(Work order):
How many lines in the records below contain "yield"? Reply with the number only.

(Data for the task Opens)

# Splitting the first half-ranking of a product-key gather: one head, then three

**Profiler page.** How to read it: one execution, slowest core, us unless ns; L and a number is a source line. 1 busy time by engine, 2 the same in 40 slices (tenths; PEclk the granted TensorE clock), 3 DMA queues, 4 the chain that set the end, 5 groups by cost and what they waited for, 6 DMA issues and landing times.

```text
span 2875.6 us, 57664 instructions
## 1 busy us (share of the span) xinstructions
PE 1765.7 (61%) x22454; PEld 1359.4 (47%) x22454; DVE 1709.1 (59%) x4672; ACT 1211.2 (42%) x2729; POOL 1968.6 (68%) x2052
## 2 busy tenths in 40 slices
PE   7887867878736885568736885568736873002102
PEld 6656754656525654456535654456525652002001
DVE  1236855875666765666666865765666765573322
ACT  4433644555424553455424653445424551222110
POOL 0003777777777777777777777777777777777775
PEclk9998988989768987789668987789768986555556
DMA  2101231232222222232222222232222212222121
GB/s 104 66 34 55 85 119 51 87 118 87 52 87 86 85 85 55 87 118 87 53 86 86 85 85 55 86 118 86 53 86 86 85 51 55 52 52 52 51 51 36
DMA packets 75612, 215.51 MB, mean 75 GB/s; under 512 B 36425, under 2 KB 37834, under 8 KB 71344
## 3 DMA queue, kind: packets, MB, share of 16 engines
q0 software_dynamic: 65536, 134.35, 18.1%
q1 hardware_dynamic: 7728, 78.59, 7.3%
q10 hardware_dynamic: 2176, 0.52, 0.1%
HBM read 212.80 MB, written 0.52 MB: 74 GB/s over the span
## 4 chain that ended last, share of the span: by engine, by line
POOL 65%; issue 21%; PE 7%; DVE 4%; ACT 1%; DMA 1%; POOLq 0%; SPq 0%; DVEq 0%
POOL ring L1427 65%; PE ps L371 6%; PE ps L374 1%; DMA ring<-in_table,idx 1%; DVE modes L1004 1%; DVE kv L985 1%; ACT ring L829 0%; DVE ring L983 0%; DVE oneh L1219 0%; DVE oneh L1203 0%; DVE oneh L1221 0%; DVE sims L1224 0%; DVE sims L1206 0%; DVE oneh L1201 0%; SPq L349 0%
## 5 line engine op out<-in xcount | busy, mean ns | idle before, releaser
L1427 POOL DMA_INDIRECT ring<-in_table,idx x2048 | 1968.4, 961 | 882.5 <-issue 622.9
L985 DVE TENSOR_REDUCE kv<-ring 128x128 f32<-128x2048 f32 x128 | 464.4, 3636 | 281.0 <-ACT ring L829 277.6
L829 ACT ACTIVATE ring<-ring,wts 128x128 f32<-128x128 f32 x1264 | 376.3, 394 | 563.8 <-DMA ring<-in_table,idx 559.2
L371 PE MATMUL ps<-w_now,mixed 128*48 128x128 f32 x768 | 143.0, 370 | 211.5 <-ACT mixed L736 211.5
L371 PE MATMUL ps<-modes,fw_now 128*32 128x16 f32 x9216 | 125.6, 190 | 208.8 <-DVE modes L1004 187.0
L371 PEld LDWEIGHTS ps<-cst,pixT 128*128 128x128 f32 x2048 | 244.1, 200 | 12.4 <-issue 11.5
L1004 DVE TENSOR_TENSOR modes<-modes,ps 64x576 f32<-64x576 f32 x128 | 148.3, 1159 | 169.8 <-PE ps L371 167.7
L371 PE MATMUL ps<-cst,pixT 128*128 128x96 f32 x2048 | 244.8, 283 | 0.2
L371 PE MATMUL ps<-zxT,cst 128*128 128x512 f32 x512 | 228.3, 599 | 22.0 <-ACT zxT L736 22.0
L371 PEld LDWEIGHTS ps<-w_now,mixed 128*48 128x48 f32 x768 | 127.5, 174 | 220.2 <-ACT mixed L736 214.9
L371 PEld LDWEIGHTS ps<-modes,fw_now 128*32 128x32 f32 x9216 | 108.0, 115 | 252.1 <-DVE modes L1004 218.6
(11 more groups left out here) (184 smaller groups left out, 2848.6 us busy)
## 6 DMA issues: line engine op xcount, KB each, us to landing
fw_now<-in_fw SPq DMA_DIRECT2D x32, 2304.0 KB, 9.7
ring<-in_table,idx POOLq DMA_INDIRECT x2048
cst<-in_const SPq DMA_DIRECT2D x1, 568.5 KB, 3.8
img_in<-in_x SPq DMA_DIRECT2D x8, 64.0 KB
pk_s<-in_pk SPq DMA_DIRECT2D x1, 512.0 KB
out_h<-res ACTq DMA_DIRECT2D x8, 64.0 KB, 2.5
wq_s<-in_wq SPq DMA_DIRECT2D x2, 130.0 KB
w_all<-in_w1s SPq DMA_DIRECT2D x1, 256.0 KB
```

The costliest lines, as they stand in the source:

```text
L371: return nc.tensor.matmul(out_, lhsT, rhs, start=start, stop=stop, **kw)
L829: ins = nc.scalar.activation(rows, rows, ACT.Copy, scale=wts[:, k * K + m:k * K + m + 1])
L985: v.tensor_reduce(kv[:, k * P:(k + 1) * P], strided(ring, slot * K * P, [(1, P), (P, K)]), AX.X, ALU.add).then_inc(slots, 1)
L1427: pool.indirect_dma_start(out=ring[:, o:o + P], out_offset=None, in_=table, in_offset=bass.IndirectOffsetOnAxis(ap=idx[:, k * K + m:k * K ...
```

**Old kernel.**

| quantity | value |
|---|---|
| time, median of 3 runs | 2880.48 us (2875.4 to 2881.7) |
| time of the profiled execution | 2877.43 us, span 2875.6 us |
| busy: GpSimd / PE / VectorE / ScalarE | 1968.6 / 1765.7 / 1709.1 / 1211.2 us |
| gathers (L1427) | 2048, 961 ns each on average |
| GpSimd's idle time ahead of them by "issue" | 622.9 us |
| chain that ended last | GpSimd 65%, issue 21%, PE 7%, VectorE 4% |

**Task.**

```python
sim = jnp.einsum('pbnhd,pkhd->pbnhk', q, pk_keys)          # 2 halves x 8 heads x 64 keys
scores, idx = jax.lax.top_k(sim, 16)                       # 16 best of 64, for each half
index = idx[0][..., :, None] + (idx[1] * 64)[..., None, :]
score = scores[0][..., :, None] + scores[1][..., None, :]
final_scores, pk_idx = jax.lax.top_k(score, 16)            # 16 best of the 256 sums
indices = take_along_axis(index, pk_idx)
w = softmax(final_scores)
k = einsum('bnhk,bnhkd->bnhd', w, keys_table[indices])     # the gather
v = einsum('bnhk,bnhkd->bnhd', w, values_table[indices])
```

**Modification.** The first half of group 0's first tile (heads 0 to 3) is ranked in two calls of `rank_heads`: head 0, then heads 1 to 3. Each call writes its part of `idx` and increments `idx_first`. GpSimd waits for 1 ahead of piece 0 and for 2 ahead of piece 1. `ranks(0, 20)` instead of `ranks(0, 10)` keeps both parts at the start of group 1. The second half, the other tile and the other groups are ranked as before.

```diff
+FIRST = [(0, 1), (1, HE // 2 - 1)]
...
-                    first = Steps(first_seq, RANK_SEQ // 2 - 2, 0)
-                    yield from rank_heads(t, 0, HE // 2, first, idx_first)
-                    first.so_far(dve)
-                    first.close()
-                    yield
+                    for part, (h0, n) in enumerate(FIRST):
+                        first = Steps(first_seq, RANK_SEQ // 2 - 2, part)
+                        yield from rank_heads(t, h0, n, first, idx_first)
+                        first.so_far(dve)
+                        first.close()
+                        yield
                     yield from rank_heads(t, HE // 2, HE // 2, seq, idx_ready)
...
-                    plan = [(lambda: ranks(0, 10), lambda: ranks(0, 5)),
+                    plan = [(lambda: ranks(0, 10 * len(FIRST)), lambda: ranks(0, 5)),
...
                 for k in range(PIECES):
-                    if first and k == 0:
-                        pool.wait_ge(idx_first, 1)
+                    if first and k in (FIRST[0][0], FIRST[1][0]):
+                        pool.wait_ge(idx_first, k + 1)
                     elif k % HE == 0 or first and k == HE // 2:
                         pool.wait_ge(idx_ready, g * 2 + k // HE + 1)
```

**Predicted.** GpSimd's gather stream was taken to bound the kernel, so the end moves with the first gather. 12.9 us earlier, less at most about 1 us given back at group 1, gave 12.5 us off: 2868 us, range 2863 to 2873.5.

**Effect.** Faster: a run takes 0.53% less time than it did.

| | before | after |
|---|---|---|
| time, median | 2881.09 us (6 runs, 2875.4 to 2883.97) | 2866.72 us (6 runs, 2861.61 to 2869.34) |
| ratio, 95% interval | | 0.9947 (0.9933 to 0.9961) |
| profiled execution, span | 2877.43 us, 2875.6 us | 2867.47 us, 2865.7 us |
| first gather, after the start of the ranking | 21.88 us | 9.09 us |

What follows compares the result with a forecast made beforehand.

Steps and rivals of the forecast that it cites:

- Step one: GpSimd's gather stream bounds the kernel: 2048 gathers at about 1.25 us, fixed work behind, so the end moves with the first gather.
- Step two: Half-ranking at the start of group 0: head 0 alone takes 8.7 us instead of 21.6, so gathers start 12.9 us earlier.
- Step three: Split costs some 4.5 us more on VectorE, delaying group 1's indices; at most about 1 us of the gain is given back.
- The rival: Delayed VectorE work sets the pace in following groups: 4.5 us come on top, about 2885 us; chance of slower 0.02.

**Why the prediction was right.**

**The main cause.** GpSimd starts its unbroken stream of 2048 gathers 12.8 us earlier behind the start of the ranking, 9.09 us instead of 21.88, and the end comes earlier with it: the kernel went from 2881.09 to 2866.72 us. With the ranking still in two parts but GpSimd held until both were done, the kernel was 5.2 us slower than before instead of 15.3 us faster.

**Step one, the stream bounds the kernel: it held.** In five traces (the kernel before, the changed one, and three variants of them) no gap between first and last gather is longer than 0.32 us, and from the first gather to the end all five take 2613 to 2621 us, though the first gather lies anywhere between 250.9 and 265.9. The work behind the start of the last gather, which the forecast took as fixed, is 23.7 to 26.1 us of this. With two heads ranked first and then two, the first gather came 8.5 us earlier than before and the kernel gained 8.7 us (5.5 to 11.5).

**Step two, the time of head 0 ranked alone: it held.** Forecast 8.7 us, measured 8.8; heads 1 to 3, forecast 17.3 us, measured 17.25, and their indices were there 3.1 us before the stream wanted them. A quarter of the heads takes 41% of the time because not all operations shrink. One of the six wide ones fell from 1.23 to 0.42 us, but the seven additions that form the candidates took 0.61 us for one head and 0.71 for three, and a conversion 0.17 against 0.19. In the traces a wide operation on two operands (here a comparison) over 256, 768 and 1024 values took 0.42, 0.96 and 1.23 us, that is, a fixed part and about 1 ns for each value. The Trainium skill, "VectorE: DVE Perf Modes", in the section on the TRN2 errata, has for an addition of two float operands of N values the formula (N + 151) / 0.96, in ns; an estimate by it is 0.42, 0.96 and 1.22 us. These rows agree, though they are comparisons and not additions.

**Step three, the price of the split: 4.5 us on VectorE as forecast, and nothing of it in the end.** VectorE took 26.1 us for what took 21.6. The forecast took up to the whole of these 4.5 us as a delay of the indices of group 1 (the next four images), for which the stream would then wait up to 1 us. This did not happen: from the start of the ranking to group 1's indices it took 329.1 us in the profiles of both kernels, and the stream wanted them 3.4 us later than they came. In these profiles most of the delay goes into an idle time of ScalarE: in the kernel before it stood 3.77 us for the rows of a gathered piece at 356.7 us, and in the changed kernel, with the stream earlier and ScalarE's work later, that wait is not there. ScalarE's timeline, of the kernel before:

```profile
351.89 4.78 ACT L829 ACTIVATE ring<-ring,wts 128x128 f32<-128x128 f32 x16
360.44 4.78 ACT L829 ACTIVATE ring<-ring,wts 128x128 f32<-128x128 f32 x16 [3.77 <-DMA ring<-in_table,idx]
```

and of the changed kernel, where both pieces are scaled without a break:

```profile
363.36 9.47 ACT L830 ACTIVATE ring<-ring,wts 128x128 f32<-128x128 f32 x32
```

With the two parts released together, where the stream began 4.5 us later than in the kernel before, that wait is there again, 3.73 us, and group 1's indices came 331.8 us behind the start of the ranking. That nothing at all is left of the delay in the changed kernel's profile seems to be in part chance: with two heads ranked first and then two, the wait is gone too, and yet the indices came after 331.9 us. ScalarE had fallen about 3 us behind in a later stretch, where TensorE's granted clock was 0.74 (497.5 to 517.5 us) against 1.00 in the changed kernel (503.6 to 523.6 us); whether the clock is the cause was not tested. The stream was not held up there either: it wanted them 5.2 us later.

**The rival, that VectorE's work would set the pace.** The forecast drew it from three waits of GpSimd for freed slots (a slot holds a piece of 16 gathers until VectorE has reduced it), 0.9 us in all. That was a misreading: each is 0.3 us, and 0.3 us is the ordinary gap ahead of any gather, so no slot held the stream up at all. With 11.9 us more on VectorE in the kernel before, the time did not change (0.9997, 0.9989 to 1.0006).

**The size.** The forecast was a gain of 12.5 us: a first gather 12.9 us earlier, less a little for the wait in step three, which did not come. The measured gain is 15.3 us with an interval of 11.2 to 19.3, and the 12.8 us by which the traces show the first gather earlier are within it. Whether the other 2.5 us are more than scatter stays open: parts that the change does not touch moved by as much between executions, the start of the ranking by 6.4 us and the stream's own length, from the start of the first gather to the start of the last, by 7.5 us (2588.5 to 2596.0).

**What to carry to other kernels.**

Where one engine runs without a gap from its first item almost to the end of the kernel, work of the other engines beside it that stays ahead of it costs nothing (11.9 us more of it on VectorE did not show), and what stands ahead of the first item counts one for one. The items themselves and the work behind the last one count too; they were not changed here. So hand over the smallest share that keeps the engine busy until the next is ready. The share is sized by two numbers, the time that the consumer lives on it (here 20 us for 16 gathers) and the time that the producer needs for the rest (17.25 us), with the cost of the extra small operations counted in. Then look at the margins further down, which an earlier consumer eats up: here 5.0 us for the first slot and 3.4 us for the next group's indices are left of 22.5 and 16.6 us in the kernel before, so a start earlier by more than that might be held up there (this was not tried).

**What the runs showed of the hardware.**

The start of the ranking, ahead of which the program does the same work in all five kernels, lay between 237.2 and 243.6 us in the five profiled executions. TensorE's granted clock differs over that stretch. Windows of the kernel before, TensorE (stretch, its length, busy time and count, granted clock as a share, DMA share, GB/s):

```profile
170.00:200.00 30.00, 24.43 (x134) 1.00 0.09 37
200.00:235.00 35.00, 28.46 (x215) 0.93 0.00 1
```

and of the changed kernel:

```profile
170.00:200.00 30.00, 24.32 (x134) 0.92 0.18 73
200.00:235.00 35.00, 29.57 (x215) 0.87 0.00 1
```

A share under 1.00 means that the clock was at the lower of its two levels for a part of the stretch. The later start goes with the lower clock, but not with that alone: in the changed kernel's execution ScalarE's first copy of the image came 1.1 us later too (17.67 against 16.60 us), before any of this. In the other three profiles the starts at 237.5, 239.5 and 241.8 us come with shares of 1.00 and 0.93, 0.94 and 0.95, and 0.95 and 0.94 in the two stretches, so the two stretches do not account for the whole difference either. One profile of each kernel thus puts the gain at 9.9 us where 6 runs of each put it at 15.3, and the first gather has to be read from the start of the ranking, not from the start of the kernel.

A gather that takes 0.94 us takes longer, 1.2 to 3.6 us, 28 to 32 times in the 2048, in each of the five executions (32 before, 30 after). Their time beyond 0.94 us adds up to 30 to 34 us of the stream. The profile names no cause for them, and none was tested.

(Data for the task Closes)

(The completed task):
5